The epitaph for the faithful, given from the pen of the inspired writer of Hebrews, echoes in eternity. It matters not how “these all” died. Some died at a ripe old age after many years of fruitful service to their God. Others were called home during the springtime of their lives. Still others died a martyr’s death. But regardless of the timing of their departure, they went out through the veil in faith, and that is all that truly matters.

What starts in faith will end in faith because the Faithful One has promised to preserve us to the end (Philippians 1:6). The saints of God who died in faith did not trust in their own merits nor rest in the glory of their own good works. No, they looked only to Him who gave them the faith they lived by and died in. Living by faith looks both to the past and to the present.
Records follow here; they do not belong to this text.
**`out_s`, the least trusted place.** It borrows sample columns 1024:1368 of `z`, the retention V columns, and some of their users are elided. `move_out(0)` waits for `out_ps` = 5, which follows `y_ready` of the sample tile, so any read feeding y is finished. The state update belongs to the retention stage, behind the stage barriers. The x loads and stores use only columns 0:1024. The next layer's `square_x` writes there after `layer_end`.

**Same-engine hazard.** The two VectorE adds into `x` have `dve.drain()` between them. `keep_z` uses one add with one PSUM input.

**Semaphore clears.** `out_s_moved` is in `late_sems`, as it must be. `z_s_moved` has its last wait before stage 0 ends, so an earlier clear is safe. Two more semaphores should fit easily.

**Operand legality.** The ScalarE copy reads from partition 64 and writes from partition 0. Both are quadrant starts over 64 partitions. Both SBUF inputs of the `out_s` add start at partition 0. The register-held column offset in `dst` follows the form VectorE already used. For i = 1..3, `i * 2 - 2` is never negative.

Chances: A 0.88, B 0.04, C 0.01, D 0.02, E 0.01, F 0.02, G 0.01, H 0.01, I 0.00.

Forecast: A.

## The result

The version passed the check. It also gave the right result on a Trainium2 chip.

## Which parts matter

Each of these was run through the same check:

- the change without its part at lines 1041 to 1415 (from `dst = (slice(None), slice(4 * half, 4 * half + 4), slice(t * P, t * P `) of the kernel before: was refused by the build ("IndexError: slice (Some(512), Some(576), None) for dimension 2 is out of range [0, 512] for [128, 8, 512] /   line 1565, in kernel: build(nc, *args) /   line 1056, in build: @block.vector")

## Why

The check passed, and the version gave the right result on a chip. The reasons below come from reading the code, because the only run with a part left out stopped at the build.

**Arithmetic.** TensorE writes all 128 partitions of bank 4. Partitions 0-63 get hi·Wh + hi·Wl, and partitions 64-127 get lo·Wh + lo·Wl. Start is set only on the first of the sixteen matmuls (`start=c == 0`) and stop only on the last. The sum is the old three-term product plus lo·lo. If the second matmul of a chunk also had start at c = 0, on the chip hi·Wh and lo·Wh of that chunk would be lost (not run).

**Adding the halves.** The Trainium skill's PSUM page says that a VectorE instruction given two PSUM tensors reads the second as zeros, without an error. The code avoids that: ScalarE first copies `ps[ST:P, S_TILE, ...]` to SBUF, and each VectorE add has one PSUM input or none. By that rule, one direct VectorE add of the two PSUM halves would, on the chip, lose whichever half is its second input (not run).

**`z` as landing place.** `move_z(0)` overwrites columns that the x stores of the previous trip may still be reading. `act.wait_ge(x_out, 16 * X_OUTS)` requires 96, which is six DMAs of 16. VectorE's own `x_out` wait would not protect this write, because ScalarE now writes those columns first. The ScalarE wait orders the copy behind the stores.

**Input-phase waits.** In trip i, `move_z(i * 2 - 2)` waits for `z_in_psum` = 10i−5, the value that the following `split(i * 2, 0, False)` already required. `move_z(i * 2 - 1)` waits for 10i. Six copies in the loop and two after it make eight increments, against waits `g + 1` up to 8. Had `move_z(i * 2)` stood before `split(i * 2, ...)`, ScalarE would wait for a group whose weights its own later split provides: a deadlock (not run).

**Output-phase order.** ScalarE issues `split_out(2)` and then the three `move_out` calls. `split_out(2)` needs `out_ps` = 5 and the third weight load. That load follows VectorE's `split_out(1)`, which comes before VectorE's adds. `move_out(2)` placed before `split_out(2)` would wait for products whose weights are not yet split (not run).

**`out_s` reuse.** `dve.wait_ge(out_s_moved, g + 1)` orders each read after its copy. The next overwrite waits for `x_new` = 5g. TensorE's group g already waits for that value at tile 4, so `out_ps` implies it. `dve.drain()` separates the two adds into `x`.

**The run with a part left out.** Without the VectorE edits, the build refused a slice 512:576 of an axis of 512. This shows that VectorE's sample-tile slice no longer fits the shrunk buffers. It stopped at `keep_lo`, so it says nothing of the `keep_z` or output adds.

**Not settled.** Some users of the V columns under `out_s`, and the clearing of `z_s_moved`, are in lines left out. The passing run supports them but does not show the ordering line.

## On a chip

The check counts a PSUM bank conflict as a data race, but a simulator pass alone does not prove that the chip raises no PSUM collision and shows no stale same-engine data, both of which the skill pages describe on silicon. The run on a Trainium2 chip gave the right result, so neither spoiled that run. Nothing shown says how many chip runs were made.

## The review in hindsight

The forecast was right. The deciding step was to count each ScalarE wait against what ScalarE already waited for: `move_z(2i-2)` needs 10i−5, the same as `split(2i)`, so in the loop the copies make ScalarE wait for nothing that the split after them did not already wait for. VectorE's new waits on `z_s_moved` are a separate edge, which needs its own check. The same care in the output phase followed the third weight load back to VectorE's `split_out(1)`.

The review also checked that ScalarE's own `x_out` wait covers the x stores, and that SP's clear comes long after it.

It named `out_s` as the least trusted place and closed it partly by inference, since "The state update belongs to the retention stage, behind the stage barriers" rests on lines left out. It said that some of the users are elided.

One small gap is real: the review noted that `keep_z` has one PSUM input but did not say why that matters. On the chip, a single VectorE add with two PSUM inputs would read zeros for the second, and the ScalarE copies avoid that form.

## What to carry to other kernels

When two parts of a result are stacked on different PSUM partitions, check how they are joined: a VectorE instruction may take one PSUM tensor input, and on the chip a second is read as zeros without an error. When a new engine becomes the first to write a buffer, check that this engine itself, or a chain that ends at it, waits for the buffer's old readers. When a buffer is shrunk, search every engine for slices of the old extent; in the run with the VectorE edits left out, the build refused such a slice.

Dying in faith looks to the promised future which we do not presently possess, yearning with confident expectation for “the city that is to come” (Hebrews 13:14), where the saints of God will enter into the unbroken and unchanging presence of their Lord and Savior and rejoice in every spiritual blessing.
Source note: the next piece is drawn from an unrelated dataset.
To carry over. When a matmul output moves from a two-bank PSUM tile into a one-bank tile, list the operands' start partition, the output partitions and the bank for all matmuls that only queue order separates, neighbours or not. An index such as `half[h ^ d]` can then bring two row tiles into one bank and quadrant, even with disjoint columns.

Here indeed is cosmic comfort: Whether we live or we die, we do so in faith, trusting in the Lord’s faithfulness to His covenant promises. God is not a man that He should ever lie or change His mind (Numbers 23:19). The promises of God are as certain and secure as they are satisfying, and each one of those promises finds its “Yes” and “Amen” in Christ (2 Corinthians 1:20).
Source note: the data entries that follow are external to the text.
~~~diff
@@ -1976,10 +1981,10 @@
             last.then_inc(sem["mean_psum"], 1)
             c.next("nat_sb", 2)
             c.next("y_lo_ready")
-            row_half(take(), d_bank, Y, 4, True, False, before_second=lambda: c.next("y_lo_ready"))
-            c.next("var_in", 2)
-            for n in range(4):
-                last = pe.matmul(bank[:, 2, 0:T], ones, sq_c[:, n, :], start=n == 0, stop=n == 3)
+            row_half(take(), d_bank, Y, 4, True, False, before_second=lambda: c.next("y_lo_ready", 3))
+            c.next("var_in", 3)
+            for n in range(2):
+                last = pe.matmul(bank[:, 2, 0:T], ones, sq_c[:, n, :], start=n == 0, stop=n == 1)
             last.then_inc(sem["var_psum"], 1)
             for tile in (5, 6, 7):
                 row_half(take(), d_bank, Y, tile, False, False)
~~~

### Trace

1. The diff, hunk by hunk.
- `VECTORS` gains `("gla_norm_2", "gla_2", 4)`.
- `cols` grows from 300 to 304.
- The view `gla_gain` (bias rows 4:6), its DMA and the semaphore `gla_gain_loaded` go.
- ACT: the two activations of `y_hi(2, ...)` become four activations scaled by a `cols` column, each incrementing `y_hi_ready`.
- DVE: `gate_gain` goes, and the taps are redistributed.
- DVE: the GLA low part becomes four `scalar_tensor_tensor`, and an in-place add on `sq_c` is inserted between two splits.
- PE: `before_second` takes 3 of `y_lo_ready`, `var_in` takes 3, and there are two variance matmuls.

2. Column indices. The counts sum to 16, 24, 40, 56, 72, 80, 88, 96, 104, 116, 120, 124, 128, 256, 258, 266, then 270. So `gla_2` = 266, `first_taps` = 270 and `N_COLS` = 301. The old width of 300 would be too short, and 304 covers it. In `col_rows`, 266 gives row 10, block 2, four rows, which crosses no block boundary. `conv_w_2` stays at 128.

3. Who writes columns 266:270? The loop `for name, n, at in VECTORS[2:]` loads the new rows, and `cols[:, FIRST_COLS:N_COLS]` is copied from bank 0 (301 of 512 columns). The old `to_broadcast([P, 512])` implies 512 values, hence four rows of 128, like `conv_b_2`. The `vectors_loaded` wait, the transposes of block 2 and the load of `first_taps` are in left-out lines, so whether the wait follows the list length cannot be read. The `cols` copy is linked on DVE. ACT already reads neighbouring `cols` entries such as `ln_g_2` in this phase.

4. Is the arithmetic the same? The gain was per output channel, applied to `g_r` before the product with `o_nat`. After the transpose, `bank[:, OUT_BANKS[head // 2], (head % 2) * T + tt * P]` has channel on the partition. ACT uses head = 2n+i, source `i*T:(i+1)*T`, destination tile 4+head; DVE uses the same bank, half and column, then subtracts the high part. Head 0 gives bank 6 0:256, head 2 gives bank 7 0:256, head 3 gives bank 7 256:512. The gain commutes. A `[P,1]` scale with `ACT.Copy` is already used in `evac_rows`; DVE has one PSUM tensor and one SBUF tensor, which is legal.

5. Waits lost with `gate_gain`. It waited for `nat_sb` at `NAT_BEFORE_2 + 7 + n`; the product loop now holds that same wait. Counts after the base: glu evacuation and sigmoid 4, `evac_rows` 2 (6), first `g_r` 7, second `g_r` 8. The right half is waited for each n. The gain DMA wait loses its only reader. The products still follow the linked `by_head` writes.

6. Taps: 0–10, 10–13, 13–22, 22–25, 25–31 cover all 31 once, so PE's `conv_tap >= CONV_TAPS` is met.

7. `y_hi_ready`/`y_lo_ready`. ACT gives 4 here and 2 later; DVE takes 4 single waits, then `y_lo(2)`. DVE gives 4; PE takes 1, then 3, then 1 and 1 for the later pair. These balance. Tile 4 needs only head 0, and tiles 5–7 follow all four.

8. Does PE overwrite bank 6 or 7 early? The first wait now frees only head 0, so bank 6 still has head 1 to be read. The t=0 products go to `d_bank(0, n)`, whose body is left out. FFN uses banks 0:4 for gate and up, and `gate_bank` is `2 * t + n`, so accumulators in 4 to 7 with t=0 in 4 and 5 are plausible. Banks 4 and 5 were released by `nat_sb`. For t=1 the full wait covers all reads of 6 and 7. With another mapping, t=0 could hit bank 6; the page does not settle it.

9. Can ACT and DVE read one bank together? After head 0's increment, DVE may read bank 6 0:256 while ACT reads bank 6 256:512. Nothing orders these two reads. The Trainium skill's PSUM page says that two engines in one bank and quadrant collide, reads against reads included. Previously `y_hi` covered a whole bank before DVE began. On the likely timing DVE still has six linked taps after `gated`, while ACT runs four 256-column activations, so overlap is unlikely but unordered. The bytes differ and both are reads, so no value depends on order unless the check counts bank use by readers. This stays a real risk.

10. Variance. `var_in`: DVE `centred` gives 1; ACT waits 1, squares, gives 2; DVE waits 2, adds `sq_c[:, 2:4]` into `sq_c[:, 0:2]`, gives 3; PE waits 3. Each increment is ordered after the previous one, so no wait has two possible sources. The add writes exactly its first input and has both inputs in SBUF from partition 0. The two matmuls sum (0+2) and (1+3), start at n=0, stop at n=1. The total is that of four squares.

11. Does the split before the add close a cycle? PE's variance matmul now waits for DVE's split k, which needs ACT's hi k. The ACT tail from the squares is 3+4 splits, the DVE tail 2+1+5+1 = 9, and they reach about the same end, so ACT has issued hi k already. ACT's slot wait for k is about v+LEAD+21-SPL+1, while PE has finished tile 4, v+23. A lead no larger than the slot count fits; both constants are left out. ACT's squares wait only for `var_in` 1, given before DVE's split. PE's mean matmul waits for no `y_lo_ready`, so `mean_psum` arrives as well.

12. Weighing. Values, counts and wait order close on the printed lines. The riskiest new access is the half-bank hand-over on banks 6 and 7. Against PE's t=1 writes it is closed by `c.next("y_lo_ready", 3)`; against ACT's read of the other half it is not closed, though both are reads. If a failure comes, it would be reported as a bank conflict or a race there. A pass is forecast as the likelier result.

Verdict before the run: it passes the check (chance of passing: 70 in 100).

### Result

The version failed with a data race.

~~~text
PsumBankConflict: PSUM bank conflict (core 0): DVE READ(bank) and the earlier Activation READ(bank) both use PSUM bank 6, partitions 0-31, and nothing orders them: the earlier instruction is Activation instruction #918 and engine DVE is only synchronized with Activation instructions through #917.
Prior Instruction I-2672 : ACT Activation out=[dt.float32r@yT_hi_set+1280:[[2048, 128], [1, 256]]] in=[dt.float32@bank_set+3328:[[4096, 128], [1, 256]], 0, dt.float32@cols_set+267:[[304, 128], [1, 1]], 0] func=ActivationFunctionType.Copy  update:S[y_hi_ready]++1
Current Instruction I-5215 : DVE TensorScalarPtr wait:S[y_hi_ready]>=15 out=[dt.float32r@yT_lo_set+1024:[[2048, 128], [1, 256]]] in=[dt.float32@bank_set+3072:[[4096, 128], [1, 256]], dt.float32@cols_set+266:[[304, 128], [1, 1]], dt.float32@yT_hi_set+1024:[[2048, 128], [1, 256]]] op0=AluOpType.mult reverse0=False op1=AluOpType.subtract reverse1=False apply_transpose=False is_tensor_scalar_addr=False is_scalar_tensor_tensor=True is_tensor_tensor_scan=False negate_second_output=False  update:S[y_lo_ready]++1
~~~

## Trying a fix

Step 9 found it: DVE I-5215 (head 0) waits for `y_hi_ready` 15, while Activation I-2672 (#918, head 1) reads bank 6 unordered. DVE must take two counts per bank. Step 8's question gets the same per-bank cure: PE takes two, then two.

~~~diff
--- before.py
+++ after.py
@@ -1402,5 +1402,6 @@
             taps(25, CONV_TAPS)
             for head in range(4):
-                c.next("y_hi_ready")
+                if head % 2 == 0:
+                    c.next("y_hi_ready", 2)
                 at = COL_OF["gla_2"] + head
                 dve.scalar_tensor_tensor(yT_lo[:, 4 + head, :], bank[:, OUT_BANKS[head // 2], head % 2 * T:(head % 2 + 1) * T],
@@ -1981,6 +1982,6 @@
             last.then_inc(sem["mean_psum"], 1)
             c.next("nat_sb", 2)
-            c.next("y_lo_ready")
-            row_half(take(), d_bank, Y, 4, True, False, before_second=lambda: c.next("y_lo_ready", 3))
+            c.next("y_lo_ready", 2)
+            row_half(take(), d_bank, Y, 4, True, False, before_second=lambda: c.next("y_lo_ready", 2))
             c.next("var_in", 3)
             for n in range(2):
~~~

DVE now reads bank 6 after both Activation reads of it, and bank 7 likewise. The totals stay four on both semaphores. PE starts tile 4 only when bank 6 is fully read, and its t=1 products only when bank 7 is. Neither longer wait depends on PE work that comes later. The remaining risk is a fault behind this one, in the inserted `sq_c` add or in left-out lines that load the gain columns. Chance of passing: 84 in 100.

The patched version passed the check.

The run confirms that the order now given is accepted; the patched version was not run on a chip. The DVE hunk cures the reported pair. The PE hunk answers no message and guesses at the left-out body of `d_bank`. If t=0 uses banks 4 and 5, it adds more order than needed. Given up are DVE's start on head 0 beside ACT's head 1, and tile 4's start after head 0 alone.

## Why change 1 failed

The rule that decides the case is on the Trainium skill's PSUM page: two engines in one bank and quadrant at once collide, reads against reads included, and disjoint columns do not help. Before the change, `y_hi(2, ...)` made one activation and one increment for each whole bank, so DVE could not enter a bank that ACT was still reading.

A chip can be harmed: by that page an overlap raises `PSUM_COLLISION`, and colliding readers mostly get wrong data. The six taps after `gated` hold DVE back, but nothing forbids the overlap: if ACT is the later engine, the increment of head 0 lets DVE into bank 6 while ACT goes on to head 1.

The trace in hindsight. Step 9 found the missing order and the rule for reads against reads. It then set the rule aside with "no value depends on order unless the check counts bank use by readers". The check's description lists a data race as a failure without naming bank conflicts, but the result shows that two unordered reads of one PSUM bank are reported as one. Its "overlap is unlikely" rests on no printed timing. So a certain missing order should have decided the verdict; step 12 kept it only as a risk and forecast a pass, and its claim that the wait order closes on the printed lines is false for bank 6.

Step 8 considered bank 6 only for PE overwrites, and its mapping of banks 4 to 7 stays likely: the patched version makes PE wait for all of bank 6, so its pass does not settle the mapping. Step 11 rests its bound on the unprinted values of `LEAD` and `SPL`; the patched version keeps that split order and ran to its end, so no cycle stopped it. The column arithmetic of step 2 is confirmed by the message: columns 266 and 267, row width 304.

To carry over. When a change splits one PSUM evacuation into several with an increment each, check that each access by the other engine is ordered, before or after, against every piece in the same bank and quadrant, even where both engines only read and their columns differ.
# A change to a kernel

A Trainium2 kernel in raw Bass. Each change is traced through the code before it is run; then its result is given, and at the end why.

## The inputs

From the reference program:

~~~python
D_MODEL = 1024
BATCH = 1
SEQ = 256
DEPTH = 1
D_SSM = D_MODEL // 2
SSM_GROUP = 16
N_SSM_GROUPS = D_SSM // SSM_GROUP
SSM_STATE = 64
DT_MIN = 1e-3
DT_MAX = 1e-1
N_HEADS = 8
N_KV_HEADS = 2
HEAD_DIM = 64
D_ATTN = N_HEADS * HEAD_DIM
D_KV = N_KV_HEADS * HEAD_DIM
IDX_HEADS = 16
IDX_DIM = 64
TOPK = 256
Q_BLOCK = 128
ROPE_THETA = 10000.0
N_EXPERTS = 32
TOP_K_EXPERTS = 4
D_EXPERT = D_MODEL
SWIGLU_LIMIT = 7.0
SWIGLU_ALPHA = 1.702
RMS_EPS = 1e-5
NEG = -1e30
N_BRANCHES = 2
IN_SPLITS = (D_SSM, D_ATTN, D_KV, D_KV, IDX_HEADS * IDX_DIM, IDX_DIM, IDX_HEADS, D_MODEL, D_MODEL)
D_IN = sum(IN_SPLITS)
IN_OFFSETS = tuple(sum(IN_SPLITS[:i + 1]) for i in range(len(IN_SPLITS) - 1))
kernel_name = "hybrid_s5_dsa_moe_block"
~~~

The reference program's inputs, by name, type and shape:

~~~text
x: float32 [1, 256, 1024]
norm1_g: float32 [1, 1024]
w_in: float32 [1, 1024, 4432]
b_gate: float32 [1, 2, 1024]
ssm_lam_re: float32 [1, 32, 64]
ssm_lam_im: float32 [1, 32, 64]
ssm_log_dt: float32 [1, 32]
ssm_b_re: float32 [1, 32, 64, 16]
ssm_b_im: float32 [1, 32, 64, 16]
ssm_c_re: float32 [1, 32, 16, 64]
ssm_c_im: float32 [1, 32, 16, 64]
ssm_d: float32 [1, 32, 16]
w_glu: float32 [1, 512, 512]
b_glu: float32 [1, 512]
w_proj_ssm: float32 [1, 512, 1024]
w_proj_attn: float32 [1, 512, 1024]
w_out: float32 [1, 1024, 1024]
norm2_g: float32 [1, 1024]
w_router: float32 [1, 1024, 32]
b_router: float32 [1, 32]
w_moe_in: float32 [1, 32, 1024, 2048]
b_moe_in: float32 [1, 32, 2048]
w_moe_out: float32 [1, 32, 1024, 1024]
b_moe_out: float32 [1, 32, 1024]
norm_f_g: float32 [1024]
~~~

We all die; the question is how we will die. Either we die in faith or we die in our sin. To die in sin is to spend eternity separated from the love of God and surrounded by His eternal wrath and judgment. But to die in faith is to live submerged in the shining sea of the Savior’s eternal light and love.

So . . . how will your epitaph read when you breathe your last? If you are trusting in Christ alone, by grace alone, through faith alone, it will read as it does for all those in the “Faith Hall of Fame”—These all died in faith. And that is a divine death indeed!

This is the Gospel. This is grace for your race. NEVER FORGET THAT . . . AMEN!